ROMA – ''E' del tutto evidente che dobbiamo avere il coraggio di aprire una fase costituente per riscrivere le regole della democrazia, ma soprattutto per chiudere l'infinita transizione italiana partendo da un pieno e incondizionato riconoscimento tra i due schieramenti politici''. E' quanto afferma il presidente della Ferrari, Luca di Montezemolo, intervenendo ad un convegno sulla cultura italiana.

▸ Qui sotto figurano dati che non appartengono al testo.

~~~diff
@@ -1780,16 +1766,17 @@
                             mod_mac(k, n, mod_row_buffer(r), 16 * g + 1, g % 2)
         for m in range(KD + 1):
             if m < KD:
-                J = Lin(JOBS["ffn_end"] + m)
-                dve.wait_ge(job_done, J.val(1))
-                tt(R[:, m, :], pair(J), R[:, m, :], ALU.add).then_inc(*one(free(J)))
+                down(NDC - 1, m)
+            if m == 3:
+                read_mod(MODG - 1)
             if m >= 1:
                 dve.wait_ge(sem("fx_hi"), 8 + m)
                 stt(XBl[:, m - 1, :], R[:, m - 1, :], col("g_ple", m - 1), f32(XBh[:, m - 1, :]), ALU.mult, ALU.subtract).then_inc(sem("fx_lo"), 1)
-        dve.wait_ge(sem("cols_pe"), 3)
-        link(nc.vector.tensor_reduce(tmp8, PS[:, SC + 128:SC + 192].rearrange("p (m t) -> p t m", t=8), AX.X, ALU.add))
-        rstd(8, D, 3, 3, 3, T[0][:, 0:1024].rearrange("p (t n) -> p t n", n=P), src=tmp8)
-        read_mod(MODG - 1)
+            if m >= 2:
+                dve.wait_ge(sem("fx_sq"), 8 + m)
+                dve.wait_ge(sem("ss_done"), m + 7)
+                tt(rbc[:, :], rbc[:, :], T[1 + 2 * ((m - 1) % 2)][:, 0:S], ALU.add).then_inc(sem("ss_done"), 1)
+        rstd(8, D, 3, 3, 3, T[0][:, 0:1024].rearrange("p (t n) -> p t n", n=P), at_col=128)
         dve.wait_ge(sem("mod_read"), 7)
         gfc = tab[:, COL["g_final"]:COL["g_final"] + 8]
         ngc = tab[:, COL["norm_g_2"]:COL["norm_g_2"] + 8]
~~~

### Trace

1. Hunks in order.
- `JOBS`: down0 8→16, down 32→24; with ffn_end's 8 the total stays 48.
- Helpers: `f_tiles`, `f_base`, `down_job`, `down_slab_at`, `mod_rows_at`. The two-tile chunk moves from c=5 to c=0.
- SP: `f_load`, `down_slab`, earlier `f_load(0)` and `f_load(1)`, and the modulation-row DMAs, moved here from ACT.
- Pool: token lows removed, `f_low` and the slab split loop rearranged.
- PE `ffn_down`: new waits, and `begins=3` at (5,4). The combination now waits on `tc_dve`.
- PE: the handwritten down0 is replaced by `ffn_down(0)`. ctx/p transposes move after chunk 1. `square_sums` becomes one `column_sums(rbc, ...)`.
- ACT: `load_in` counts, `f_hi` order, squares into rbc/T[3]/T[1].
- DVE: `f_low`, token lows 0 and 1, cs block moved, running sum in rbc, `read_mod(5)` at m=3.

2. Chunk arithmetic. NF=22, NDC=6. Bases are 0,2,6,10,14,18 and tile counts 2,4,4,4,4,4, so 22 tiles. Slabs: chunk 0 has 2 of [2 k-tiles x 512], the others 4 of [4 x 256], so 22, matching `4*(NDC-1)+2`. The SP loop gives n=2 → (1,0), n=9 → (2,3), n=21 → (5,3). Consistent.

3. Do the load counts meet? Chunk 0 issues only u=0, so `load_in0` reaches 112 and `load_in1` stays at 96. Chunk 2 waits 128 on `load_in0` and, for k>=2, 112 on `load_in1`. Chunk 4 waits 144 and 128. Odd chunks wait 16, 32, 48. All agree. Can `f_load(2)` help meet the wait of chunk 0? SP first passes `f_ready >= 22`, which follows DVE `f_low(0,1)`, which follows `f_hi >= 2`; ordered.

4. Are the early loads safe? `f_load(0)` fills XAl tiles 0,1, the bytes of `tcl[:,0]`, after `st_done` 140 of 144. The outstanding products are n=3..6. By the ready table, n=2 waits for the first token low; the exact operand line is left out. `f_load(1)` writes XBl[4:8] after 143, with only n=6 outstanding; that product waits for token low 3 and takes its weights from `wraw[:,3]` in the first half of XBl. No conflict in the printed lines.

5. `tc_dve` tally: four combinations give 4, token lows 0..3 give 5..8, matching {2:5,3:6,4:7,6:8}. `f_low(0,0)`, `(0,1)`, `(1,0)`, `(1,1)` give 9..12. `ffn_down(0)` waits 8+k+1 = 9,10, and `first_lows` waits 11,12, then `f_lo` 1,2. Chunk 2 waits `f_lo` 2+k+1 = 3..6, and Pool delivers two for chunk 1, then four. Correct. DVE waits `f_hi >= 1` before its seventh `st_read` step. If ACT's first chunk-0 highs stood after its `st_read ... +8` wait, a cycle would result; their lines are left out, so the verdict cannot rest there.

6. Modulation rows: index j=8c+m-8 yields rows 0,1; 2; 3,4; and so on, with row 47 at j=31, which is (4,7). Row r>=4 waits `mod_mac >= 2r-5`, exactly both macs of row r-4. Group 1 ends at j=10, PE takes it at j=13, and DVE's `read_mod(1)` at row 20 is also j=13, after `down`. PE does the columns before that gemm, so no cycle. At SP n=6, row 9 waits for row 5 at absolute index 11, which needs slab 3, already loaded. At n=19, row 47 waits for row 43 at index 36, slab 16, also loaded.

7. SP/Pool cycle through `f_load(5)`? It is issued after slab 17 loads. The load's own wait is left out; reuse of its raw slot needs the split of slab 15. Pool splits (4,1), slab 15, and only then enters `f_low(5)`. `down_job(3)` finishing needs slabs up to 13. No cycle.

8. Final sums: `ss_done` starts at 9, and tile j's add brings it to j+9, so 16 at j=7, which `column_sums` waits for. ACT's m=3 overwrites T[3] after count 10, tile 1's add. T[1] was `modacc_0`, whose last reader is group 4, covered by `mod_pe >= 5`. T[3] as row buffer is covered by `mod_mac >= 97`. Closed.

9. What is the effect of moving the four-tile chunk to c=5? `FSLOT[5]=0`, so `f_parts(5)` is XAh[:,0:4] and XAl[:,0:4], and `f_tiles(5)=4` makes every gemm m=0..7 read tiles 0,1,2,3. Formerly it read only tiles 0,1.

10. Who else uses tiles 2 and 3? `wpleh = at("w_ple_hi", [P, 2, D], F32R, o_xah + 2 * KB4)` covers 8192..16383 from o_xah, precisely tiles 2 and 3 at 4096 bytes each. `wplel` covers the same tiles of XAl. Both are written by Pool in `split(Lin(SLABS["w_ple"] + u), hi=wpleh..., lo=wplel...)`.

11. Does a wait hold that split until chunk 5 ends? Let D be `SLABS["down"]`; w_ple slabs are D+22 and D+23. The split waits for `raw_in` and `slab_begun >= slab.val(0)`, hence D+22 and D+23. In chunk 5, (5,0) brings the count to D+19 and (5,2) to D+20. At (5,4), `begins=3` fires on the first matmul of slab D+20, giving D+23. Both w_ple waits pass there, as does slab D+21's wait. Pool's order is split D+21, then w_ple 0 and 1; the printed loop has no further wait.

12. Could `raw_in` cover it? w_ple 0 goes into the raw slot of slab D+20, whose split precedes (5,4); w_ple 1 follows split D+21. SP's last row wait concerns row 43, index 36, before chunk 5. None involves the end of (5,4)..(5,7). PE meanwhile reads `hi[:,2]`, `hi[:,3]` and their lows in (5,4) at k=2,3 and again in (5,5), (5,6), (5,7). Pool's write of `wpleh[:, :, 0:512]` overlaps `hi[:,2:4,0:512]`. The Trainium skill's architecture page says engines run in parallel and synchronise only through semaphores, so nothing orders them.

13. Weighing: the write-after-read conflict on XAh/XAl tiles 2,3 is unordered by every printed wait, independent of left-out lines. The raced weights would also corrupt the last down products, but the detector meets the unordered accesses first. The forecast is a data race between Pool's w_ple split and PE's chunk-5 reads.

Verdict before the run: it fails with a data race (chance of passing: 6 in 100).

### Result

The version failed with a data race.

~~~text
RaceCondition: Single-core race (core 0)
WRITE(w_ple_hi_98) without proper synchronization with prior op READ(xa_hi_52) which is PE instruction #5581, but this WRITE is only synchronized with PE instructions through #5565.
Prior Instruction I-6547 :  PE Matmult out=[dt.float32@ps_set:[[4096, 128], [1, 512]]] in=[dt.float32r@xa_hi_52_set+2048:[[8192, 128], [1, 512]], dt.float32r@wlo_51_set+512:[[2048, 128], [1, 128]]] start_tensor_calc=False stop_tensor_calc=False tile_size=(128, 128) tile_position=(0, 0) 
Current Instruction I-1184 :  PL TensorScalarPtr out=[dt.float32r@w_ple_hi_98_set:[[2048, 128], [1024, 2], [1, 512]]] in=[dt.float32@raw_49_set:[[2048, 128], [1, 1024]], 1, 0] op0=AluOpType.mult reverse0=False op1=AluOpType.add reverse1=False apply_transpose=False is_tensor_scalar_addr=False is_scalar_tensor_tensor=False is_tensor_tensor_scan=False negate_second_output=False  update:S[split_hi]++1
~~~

Dopo aver sottolineato come il Paese sia ormai caratterizzato da una contrapposizione tra due schieramenti avversi non in grado di lavorare insieme, Montezemolo ribadisce invece come sia diventata indispensabile ''una collaborazione vera e ampia che superi i confini degli attuali schieramenti''. Chi pensa che invece si possa fare a meno di questo, per Montezemolo, pecca di ''superficialita' e ingenuita'''.
Per il presidente dell'associazione 'ItaliaFutura' e' vero che nel Paese c'e' ormai una contrapposizione tra i poli accesa e dominante, ma allo stato non ci sono ''alternative praticabili'', le forze piu' riformiste e moderate dei due schieramenti devono cominciare ''a definire l'agenda della ricostruzione futura''.